Texas Yoga Group Visits Children at SOS Nicaragua
Texas Yoga Group Visits Children at SOS Nicaragua
The idea came about last year when Claudia and her husband were visiting the SOS Children’s Villages in Matagalpa, Nicaragua, as part of a yoga retreat. 

A curious boy asked her and her husband, Thomas, where they were staying during their visit. They told the boy they were staying at an ecolodge called Selva Negra, a well-known resort in the country that is run by Claudia’s family. The boy said he had heard of it but never been.
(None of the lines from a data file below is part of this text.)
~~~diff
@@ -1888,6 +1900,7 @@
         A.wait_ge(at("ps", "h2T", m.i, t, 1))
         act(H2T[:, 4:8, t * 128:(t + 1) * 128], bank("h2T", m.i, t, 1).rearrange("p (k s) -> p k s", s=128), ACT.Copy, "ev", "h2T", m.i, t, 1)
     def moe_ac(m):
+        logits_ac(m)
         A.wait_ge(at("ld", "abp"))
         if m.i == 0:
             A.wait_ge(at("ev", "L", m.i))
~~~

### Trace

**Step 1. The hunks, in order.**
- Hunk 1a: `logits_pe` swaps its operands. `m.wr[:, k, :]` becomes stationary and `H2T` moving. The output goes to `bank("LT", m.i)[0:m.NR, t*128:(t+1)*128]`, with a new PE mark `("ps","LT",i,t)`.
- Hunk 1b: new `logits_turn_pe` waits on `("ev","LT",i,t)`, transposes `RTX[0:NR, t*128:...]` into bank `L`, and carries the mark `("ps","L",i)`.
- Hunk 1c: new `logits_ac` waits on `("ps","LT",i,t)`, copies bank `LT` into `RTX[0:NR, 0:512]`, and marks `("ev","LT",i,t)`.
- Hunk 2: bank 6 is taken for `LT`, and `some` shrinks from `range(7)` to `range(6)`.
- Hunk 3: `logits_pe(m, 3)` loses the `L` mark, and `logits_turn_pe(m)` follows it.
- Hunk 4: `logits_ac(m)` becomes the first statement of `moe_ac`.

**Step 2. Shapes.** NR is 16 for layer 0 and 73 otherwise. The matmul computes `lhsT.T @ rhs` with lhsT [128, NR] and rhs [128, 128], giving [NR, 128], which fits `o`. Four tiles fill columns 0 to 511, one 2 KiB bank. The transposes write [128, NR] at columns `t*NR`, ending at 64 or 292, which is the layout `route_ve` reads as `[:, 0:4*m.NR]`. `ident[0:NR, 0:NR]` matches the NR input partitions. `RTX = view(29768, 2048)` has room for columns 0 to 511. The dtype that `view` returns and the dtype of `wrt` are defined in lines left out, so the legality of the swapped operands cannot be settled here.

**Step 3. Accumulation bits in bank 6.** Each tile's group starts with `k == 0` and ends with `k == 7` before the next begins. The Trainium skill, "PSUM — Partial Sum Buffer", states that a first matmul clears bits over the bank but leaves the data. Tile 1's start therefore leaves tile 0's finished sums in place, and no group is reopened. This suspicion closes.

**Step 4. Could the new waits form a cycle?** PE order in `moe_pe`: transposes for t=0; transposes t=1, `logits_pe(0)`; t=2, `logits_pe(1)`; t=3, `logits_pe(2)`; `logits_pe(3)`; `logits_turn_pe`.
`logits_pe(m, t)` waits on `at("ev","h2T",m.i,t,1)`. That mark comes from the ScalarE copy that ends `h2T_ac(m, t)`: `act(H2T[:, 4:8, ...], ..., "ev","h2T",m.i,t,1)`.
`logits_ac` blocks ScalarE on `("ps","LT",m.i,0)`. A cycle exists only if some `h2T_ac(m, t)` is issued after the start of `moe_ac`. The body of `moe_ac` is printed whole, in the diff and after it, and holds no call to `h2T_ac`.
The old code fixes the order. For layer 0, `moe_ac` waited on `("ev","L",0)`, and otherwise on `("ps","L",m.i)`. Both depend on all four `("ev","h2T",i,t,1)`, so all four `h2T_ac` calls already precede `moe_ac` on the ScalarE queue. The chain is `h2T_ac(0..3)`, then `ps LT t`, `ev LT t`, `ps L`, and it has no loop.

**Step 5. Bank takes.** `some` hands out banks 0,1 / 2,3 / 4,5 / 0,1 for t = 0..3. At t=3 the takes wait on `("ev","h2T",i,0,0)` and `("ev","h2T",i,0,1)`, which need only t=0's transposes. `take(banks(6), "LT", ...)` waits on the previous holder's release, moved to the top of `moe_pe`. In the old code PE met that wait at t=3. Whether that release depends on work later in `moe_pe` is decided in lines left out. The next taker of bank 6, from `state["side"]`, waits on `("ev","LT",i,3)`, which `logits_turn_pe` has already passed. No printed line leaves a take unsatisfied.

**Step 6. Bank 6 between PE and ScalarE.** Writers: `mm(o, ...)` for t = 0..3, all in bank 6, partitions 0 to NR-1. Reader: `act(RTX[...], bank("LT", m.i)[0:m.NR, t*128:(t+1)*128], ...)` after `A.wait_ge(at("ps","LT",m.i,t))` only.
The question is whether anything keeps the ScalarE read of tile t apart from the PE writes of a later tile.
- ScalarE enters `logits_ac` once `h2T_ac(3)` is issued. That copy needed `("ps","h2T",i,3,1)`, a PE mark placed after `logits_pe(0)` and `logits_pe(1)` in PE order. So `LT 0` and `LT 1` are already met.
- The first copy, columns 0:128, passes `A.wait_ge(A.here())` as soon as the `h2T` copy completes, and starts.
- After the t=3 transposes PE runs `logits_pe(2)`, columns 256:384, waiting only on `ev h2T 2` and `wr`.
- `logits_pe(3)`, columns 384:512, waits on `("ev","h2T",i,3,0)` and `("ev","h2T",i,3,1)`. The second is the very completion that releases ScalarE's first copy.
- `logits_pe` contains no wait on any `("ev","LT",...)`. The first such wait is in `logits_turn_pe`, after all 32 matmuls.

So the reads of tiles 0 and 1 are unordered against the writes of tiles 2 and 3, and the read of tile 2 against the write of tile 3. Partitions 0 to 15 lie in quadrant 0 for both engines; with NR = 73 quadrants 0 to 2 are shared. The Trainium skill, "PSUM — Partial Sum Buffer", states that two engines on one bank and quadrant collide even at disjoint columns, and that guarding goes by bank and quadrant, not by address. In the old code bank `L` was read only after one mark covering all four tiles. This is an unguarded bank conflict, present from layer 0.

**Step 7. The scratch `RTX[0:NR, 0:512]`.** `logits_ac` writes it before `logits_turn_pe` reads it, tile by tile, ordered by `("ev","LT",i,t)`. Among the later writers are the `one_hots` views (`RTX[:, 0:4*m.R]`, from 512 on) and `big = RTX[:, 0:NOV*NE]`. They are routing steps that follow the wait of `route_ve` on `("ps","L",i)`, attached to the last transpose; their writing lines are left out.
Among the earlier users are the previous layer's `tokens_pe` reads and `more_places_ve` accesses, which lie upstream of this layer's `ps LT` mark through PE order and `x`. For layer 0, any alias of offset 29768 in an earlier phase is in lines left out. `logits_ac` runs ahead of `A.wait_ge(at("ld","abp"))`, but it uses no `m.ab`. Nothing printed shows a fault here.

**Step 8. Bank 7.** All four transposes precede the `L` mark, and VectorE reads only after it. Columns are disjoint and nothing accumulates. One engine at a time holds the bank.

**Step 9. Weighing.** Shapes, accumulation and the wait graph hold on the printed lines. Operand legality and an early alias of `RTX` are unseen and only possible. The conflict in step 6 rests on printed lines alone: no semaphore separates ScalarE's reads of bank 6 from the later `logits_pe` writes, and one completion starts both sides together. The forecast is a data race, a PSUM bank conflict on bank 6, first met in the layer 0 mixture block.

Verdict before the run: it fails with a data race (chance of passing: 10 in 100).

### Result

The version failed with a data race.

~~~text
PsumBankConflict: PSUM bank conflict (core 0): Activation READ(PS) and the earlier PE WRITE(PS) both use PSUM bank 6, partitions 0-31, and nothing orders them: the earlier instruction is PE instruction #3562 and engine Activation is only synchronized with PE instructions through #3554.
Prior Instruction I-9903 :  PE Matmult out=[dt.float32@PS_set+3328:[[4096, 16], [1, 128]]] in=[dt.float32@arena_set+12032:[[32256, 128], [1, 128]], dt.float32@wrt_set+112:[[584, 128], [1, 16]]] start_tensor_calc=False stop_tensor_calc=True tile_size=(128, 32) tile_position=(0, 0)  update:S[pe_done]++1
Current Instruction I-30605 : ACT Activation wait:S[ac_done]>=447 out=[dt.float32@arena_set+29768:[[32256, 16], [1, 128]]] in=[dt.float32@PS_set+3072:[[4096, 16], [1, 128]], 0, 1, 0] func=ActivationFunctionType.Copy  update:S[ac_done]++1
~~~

Other children at the SOS Village said the same. 

That’s when the couple decided that, during their next visit, they would take all of the children at the SOS Village on a field trip to the ecolodge.  They returned to their yoga studio in Austin, Texas, and fundraised enough money among their fellow yogis to take all 100 children at the SOS Village to the Selva Negra ecolodge the next year. Just last month, Claudia returned from her visit. 

“We all desire to make a difference in someone else’s life, and this is a beautiful and tender way to give of ourselves,” said Claudia, whose family is from Matagalpa.  

At the ecolodge, which is nestled deep in the rainforest, the children from the nearby SOS Village rode horses, played soccer, went hiking and even had a chance to whack a piñata. There were 14 other yogis who accompanied Claudia and her husband on this trip, their fifth consecutive visit to the SOS Village. 
 
Claudia and Thomas in front of the SOS Village in Matagalpa with children who live at the Village.

“Through these five years, we have been able to watch many of these children grow and leave the [SOS] village as fully capable and resilient human beings,” she said. “I have enjoyed seeing how the [SOS] moms help bring out the talents of the children and pair them up with activities to help them grow and make their skills blossom.” 

Part of Claudia’s motivation for visiting the SOS Village in Matagalpa stems from a Hindu principle called “seva,” a Sanskrit word meaning “selfless service.” And in an effort to demonstrate the value of service to the children, Claudia took a number of them to volunteer at a nearby nursing home.  

“It was really special to see them serve and help a community close to them,” Claudia said. 

The director of the SOS Village, Erwin Rocha, said that the yogis’ annual visit benefits everyone at the SOS Village, not just the children. The SOS Mothers, he said, have incorporated into their lives some of the meditation and yoga practices they learned from Claudia and her friends. In turn, they’ve been able to be even better mothers to the children. 

Mr. Rocha is particularly grateful for the support Claudia provides for the children. Between Claudia and her husband, her yoga studio, and 10 members of her yoga studio, 22 children at the SOS Village in Matagalpa have committed supporters sponsoring them. Some of them have joined Claudia on her visits. 

Beyond the financial support, Mr. Rocha also recognizes the significance of the personal bonds that Claudia and her yogis have created with these children. 

“For the children, these visits have opened more doors to new friendships and new, fun experiences,” he said. 

Next year, Claudia plans to make it to all six SOS Villages in Nicaragua, the oldest of which was built in 1973. Today, there are about 500 children and youth growing up across the six SOS Villages in Nicaragua. There are an additional 1,700 families, including families in Matagalpa, who are enrolled in SOS Family-Strengthening Programs.